Studio album by Anouk
- Released: 15 October 1997
- Recorded: 1996–97
- Genre: Pop rock, alternative rock, post-grunge
- Length: 38:44
- Label: Dino Music BMG
- Producer: Barry Hay, George Kooymans, John Sonneveld

Anouk chronology
|  | Together Alone (1997) | Urban Solitude (1999) |

Singles from Together Alone
- "Mood Indigo" Released: 1996; "Nobody's Wife" Released: August 1997; "It's So Hard" Released: 10 April 1998; "Sacrifice" Released: 21 August 1998;

= Together Alone (Anouk album) =

Together Alone is the debut studio album released by Dutch singer Anouk. It was highly successful in the Netherlands and featured three top 30 singles: "Nobody's Wife", "It's So Hard" and "Sacrifice". The album was produced by Barry Hay and George Kooymans from the Dutch rock band Golden Earring.

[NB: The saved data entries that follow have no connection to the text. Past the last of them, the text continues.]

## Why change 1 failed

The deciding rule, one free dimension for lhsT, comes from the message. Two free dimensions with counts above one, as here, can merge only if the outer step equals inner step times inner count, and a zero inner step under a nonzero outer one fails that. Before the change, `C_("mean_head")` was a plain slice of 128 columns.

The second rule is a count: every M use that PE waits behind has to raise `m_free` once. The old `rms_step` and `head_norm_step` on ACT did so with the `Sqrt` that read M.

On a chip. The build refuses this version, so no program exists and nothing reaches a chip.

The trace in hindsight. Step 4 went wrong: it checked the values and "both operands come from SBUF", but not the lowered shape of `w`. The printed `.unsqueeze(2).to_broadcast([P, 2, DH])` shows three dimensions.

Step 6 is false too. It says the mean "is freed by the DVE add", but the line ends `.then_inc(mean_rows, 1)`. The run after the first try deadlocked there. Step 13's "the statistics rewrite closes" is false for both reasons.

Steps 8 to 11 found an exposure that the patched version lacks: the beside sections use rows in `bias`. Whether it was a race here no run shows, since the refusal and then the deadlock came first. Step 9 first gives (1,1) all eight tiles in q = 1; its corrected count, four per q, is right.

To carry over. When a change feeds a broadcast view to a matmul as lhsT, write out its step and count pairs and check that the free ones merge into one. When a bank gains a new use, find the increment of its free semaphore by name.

The rare collector's item (EAN code 8712195760974) includes a second disc with "Nobody's Wife" remixed, and videos for "Nobody's Wife" and "Sacrifice".

Professional ratings
Review scores
| Source | Rating |
| MusicMeter.nl | (3.2/5) link |

==Track listing==
1. "Nobody's Wife"
2. "Together Alone"
3. "It's So Hard"
4. "The Other Side of Me"
5. "Pictures on Your Skin"
6. "Sacrifice"
7. "Fluid Conduction"
8. "My Life"
9. "It's a Shame"
10. "Time Is a Jailer"
11. "Mood Indigo"

==Musical credits==
- Tren van Enckevort - accordion
- Pim Koopman - string arrangement
- Michel van Schie - bass guitar
- Hans Eijkenaar - drums
- Satindra Kalpoe - drums on "Mood Indigo"
- Lex Bolderdijk - guitar
- John Legrand - harmonica
- Eddy Conard - percussion
- Nico Brandsen - keyboards
- Frank Carillo - guitar
- George Kooymans - backing vocals, guitar
- Barry Hay - backing vocals
- Carlos Lake - bass guitar on "Mood Indigo"

==Staff==
- John Sonneveld - sound engineer, production
- Sander van der Heide - mastering
- Frans Jansen - photography
- Peters & Moest'l - graphics
- Barry Hay - production
- George Kooymans - production

==Certifications==

Certifications and sales for Together Alone
| Region | Certification | Certified units/sales |
| Belgium (BRMA) | Gold | 25,000^{*} |
| Netherlands (NVPI) | 4× Platinum | 400,000^{^} |
| Sweden (GLF) | Gold | 40,000^{^} |
^{*} Sales figures based on certification alone. ^{^} Shipments figures based on certification alone.